Una de las escenas que más me sorprendió el día después de los atentados de Barcelona, alrededor del memorial improvisado que ciudadanos y turistas erigieron sobre el mosaico de Miró, justo junto al Liceo, fue la de ver a un grupo de críos absolutamente borrachos que pasaban por el lugar (uno de ellos, muy pedo, sostenido por sus amigos porque no podía andar de la resaca que llevaba encima) mientras la gente todavía lloraba de rabia y de impotencia rodeando velas y flores. Después de un atentado como el de Barcelona se impone aquella cancioncilla cursi según la cual las ciudades tienen que "recuperar la normalidad", una salmodia poco aplicable a lugares de espíritu canalla como la Rosa de Foc donde, a pesar del estruendo de La Rambla y de los helicópteros que sobrevolaban el Eixample, la ciudad desafiaba el terror de la mejor forma posible: continuando la fiesta.

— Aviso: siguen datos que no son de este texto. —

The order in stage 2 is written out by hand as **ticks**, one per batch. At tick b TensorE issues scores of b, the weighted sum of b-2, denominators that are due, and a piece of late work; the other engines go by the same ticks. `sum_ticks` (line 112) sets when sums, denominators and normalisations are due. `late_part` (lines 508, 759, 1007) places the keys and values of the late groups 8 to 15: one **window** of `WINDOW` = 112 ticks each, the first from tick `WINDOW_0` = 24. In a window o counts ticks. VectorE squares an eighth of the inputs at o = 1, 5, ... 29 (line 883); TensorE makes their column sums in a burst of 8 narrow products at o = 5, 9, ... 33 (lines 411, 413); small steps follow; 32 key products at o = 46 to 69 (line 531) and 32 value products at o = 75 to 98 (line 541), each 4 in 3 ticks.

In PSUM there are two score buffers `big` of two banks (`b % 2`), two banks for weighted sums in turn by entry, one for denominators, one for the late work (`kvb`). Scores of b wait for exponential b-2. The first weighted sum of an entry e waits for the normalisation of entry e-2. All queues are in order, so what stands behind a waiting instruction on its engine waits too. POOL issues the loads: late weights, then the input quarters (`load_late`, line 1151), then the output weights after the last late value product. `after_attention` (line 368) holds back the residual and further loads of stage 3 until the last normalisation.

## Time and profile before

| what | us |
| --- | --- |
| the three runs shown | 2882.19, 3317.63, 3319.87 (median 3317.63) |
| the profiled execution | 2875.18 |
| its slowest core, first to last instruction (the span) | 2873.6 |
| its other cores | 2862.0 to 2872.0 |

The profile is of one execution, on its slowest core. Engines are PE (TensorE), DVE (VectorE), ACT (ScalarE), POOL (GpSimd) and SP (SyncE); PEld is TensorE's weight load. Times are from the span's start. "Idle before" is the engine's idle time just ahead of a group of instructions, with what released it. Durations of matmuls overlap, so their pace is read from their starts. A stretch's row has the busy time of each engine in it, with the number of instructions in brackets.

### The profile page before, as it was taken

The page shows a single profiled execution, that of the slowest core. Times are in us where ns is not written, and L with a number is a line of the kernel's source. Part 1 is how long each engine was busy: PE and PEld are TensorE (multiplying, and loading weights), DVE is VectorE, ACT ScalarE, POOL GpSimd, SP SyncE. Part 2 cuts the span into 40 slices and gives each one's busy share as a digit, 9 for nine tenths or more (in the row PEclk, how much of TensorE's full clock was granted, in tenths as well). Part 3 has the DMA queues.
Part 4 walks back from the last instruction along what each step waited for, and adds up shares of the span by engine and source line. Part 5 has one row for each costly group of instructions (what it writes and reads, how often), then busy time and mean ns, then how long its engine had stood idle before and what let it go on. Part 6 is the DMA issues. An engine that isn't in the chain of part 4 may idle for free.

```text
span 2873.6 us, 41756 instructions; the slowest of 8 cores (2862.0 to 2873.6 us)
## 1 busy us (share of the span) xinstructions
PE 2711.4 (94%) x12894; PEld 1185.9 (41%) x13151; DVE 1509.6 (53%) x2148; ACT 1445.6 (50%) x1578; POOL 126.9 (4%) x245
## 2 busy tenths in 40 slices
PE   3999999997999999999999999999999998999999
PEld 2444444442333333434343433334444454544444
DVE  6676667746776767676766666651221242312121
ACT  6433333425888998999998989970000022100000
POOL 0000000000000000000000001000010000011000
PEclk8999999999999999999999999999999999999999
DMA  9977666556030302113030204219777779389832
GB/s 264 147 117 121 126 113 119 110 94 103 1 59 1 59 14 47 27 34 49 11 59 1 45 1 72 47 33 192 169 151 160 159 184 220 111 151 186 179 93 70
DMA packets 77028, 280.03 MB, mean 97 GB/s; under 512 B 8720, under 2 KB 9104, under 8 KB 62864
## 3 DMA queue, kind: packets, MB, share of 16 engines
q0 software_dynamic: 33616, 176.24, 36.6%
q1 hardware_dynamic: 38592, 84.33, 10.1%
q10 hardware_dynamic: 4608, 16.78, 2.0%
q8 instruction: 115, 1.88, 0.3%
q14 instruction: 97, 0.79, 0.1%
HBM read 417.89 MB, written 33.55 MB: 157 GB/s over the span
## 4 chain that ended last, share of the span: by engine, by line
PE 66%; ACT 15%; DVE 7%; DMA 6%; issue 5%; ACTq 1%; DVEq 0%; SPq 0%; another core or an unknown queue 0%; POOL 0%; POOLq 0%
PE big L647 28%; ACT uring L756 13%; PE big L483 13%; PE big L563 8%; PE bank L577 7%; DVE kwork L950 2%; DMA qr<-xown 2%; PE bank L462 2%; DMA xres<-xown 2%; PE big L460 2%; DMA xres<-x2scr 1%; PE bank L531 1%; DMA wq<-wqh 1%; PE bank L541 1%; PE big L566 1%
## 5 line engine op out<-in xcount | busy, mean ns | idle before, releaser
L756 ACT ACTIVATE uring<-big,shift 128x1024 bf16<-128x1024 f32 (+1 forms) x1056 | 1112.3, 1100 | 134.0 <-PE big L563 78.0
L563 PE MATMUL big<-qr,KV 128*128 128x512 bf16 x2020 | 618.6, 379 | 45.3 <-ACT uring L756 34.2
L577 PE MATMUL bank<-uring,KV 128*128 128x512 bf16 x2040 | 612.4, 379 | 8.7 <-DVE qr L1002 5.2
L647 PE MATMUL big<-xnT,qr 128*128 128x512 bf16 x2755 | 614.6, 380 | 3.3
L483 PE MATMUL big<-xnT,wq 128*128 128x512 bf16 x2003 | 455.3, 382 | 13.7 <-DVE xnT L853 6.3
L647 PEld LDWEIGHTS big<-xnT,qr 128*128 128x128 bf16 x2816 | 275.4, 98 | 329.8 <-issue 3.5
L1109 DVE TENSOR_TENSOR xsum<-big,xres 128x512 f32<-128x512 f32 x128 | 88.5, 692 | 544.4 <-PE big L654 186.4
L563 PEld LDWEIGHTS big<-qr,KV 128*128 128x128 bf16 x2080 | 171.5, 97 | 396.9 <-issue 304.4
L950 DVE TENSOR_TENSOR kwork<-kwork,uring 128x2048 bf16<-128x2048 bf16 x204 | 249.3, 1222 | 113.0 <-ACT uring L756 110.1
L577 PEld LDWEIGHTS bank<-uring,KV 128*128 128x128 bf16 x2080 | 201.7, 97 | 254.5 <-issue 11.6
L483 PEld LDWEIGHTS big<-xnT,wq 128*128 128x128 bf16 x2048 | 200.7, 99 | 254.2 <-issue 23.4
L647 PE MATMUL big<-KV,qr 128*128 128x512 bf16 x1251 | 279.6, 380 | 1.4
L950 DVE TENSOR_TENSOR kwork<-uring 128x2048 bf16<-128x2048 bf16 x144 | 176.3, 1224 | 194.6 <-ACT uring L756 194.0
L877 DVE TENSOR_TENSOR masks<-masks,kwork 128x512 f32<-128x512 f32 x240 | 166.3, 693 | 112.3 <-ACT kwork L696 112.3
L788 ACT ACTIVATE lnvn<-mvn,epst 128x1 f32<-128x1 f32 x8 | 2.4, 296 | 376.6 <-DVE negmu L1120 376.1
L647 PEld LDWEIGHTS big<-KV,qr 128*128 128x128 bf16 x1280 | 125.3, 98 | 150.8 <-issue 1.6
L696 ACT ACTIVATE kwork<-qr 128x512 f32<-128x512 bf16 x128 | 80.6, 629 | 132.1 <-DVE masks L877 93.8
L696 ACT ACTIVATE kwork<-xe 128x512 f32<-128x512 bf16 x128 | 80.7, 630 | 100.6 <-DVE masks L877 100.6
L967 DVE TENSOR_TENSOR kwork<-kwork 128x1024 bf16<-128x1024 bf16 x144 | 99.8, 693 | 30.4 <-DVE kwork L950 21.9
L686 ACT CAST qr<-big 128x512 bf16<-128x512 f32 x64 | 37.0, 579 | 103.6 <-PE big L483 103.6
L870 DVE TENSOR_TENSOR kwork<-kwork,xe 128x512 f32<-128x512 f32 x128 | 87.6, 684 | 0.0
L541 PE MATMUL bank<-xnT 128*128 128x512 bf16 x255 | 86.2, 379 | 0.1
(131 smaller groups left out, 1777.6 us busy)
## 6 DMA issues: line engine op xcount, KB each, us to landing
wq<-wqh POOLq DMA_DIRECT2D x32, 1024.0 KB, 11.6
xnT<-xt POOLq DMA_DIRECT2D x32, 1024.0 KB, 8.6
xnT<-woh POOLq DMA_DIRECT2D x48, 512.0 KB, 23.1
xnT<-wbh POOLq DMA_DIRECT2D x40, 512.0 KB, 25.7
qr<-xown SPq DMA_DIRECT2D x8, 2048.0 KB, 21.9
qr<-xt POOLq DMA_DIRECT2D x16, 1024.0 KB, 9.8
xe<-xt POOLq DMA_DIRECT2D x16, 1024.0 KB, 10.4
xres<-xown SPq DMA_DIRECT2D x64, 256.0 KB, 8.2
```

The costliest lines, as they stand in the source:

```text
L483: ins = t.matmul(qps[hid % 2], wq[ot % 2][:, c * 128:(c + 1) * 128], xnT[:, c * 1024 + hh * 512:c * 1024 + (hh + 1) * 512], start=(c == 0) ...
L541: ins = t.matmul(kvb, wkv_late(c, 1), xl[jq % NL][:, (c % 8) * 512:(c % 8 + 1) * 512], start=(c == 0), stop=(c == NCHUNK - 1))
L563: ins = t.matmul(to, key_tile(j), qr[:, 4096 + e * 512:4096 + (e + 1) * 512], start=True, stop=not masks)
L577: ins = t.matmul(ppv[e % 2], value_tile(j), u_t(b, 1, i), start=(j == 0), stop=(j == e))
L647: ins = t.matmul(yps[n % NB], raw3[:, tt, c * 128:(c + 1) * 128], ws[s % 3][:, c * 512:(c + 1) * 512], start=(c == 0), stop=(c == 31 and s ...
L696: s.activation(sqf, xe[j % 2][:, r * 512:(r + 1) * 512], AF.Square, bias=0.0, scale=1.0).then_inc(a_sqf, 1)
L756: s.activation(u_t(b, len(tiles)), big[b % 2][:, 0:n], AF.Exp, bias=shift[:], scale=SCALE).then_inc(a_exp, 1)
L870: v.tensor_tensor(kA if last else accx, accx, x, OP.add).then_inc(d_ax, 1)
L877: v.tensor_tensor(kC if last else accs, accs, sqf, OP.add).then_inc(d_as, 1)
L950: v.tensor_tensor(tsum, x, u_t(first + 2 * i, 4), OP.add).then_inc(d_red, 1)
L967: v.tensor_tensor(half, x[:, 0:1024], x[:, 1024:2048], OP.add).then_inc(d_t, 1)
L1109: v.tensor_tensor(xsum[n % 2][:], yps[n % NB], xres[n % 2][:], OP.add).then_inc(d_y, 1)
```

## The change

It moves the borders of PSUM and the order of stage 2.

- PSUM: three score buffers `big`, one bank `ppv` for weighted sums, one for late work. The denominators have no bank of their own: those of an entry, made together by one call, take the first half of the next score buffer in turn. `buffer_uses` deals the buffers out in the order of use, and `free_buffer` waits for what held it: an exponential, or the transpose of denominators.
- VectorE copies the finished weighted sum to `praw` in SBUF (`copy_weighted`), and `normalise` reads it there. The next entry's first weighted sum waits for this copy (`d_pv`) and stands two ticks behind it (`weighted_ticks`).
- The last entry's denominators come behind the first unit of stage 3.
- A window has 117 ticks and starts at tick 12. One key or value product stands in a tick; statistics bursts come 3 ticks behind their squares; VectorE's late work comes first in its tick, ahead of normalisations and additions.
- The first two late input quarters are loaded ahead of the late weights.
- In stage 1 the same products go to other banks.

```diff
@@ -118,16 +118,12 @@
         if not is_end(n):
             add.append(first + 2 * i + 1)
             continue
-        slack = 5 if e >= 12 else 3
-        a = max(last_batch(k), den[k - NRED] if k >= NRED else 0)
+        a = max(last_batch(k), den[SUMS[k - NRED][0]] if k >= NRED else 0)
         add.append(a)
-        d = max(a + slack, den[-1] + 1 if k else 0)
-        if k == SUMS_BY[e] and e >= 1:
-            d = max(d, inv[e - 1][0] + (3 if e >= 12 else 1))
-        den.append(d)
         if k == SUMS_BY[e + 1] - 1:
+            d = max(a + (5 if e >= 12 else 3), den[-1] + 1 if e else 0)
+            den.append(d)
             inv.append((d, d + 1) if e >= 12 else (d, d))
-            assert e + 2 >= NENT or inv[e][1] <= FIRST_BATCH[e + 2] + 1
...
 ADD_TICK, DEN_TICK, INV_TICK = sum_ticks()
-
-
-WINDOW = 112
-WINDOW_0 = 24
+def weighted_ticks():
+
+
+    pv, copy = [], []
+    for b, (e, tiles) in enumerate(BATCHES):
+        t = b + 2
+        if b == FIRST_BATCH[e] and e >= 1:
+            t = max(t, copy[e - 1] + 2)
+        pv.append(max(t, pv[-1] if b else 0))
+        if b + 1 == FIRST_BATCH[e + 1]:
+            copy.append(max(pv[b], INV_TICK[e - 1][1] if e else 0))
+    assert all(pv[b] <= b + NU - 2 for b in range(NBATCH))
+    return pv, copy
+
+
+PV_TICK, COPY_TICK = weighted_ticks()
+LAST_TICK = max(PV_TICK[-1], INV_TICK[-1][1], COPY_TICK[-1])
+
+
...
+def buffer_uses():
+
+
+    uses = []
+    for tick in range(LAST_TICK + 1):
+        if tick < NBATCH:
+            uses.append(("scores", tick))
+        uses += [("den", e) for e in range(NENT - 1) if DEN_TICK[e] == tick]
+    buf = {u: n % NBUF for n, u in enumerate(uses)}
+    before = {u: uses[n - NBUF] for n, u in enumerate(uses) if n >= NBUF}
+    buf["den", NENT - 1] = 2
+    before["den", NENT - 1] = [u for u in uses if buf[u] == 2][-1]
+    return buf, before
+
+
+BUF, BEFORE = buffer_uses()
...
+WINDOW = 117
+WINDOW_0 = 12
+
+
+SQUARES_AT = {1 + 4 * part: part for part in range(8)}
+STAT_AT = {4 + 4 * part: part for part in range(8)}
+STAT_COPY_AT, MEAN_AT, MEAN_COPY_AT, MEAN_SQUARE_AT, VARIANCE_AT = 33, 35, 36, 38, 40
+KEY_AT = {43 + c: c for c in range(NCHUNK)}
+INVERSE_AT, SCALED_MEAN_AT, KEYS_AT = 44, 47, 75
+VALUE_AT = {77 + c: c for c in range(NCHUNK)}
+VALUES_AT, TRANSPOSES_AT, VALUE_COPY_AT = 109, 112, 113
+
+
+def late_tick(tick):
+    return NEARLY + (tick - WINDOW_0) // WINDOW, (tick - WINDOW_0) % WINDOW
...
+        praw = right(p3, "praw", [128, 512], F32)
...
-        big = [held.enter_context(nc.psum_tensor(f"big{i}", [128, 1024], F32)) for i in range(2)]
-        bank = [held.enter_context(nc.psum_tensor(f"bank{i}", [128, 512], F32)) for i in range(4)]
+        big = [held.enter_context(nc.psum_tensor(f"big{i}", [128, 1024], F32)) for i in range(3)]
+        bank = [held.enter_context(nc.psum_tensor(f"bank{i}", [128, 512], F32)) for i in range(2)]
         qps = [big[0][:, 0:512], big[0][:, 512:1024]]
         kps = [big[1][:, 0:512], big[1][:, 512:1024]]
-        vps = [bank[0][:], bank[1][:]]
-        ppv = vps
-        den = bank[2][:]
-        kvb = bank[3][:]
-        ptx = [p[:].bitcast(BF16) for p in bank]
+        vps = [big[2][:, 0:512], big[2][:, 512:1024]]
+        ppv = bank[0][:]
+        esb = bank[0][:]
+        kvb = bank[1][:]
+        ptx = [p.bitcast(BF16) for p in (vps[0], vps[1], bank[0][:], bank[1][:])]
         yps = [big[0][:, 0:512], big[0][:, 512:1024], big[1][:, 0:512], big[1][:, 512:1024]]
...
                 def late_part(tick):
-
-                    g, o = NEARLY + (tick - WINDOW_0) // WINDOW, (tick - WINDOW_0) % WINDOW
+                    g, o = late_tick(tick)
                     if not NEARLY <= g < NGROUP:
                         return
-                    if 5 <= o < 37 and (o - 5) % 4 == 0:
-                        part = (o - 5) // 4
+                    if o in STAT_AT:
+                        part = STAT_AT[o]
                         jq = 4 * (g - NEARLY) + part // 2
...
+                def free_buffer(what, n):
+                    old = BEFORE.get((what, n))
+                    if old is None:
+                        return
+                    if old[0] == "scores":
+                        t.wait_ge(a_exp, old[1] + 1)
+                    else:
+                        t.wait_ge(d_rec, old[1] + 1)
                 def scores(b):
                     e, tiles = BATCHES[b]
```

El tópico de "recuperar la normalidad" no se impone cuando hablamos de las grandes ciudades y del yihadismo, porque precisamente estos ataques ya forman parte de la más absoluta parsimonia de las urbes occidentales y son un fenómeno que, nos complazca o no, las sitúa justo en medio del circuito globalizado del miedo. Eso no significa que la gente no pueda llorar ni enrabiarse con justicia después de una barbarie, pero el mismo día del atentado en La Rambla en muchos de nuestros wasaps y teléfonos, más allá de muestras de shock emocional y de buenos deseos horteras, circulaba la frase "tarde o temprano nos tenía que ocurrir". Hay que admitir que las performances visuales del terrorismo son uno de los nuevos espectáculos de las ciudades europeas y, como tales, contienen la consiguiente dosis de miedo y fascinación sádica: no hay ninguna normalidad a recuperar, porque la posibilidad del peligro es consustancial a la ciudad.

De hecho, el yihadismo ha sido lo bastante hábil contagiando a los ciudadanos de Europa aquella sensación según la cual sus ataques son una perversa lotería que toca cuando toca y ya te puedes ir acostumbrando. Esta es la nueva normalidad de Barcelona, una ciudad que forma parte de un estado que ha traficado y todavía negocia económicamente con países que han tolerado o directamente subvencionado la causa yihadista. Todo el escarnio que el rey Felipe VI ha sufrido por sus conexiones con la monarquía saudí, y la consiguiente venta de armas a sus caciques, se pueden aplicar a fenómenos mucho más incómodos para la mayoría de barceloneses como la relación del Barça (y de muchos clubs catalanes) con las nuevas fortunas del universo catarí. Esta también es una nueva normalidad difícil de castrar que formará parte de la vida social de ciudades como Londres, Nueva York y, faltaría más, también Barcelona.

No hay ninguna normalidad a recuperar en Barcelona, porque el peligro ha sido y será siempre habitual en las ciudades que ataquen la barbarie con su alegría y apertura al mundo. Así ha respondido Barcelona a los terroristas, siguiendo la farra, a riesgo de acabar pedo. El tiempo hará honor a esta actitud y espero que la hiperalcaldesa Colau y el Ayuntamiento sigan haciendo posible que La Rambla respire siempre este desacomplejamiento y un cierto espíritu canalla. Y no, Ada, no nos embadurnes el Miró con uno de estos memoriales postcomunistas que solo gustan a los lacrimógenos y a los cursis. Si los guiris tienen que vomitar, que lo hagan en los árboles, no sobre una estatua llena de velitas.